Fosse stato per lei non avrebbe rivissuto quegli attimi, che ancora bruciavano così intensamente ogni volta che riportava la mente a quegli anni, ed era pronta a far vedere al Saint dei Gemelli che, nonostante il suo colpo, lei non si sarebbe piegata.
Ma ben presto dovette ricredersi, perché tutto ciò che stava capitando era fuori dalla sua portata. Aveva pieno controllo della sua mente, dei suoi ricordi e dei suoi pensieri, ma non del suo corpo, perché non stava assolutamente rispondendo ai suoi voleri.
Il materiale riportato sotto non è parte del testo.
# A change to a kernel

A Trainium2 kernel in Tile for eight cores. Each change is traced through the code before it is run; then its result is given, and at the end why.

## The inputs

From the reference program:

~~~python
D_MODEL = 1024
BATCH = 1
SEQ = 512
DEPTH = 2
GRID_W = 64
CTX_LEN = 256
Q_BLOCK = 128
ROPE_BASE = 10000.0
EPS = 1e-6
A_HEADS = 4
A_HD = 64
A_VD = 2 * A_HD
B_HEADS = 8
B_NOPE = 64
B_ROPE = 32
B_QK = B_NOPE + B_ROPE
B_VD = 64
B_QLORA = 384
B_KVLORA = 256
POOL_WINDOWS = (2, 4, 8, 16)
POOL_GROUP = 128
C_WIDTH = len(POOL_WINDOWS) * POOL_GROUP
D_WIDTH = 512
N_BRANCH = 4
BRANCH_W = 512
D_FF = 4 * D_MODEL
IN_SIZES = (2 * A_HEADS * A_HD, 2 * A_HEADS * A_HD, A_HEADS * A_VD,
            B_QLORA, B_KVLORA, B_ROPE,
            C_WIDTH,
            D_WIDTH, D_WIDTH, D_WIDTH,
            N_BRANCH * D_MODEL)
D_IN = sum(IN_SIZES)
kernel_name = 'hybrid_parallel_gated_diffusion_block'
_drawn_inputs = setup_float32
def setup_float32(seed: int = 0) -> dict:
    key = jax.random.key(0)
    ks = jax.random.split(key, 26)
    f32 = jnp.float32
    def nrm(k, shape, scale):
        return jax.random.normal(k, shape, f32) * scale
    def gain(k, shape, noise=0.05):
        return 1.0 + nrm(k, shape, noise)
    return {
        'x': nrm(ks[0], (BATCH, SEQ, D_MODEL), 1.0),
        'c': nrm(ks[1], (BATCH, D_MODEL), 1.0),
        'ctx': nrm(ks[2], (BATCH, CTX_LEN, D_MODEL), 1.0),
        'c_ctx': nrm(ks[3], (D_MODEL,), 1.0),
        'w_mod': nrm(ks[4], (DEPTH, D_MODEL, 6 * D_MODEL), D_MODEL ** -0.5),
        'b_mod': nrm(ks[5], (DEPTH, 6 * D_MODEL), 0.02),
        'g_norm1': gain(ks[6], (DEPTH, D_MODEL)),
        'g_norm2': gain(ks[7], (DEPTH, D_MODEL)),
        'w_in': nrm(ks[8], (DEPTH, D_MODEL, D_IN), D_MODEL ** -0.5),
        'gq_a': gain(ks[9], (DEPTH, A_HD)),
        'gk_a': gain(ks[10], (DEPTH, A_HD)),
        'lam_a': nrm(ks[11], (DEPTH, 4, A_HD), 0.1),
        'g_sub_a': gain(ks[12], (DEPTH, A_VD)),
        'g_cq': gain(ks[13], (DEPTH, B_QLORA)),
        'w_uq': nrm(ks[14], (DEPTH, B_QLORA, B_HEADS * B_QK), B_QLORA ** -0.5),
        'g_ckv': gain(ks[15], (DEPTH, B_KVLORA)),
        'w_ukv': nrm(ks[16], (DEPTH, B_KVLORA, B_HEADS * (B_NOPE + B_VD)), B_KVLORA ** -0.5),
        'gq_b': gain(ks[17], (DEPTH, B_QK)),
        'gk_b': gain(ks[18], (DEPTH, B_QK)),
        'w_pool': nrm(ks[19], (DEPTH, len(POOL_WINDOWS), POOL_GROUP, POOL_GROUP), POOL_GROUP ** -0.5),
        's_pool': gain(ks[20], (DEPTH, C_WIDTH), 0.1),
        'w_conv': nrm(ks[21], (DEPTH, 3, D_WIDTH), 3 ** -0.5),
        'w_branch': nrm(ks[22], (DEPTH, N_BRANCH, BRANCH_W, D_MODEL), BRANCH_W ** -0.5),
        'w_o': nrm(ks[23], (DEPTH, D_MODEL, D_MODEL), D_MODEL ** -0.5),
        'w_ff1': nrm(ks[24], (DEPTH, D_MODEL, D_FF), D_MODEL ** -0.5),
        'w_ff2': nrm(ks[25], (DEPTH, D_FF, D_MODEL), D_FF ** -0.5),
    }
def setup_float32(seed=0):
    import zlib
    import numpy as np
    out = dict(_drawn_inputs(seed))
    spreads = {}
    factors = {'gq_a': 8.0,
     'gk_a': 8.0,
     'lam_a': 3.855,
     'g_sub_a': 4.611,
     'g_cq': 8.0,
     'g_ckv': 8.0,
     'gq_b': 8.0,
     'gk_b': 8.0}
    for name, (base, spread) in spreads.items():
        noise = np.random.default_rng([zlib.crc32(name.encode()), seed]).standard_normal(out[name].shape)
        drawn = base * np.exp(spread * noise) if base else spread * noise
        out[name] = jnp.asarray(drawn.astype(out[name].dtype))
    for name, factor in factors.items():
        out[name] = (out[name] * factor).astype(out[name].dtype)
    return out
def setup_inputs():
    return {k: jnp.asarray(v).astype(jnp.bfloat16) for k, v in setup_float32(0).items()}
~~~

Quindi Elena capì cosa stava succedendo e non ne fu affatto contenta. Avrebbe probabilmente fatto una smorfia di contrarietà se avesse potuto muovere i muscoli facciali, ma quelli erano contratti in un’espressione di pura concentrazione. Se avesse potuto sarebbe corsa via da tutto e da tutti pur di non essere costretta a vivere di nuovo quella vecchia esperienza, per di più come spettatore all’interno del proprio corpo. Già era abbastanza fastidioso per lei doverlo ricordare, nelle notti insonni o quando la sua mente le giocava brutti scherzi. O anche solo quando pensava a Camus. Non era ancora pronta a riviverlo in prima persona, senza neanche poter cambiare qualcosa di ciò che era successo. Sicuramente, con il bagaglio di esperienza alle sue spalle e con tutto ciò che ne era conseguito, probabilmente non avrebbe arrestato il colpo ed avrebbe finalmente potuto battere il suo vecchio compagno d’addestramento, riuscendo finalmente a conquistare l’amata Cloth dell’Acquario. Sarebbe potuta diventare la nuova custode dell’undicesima casa, finalmente sarebbe divenuta la prima Gold Saint donna del tempio, sfatando i tanti pregiudizi che continuavano a nascere tra i guerrieri uomini.
“Ne sei proprio sicura?”
Una voce che però era estremamente sicura che non fosse la sua risuonò nella sua mente, come se qualcuno le avesse pronunciato quelle parole all’orecchio. Si sarebbe anche voltata se avesse potuto, per assicurarsi che fosse stato veramente Kanon a parlarle così a ridosso, trovandolo accanto a sé con il suo spregevole sorrisetto stampato sulle labbra. E lo avrebbe preso volutamente a schiaffi se avesse avuto piena facoltà delle sue azioni. Ma lui non era lì, lei lo sapeva bene. Riusciva ad avere possesso della sua mente e dei suoi ricordi comodamente seduto sullo spuntone di roccia del vulcano sull’isola di Kanon.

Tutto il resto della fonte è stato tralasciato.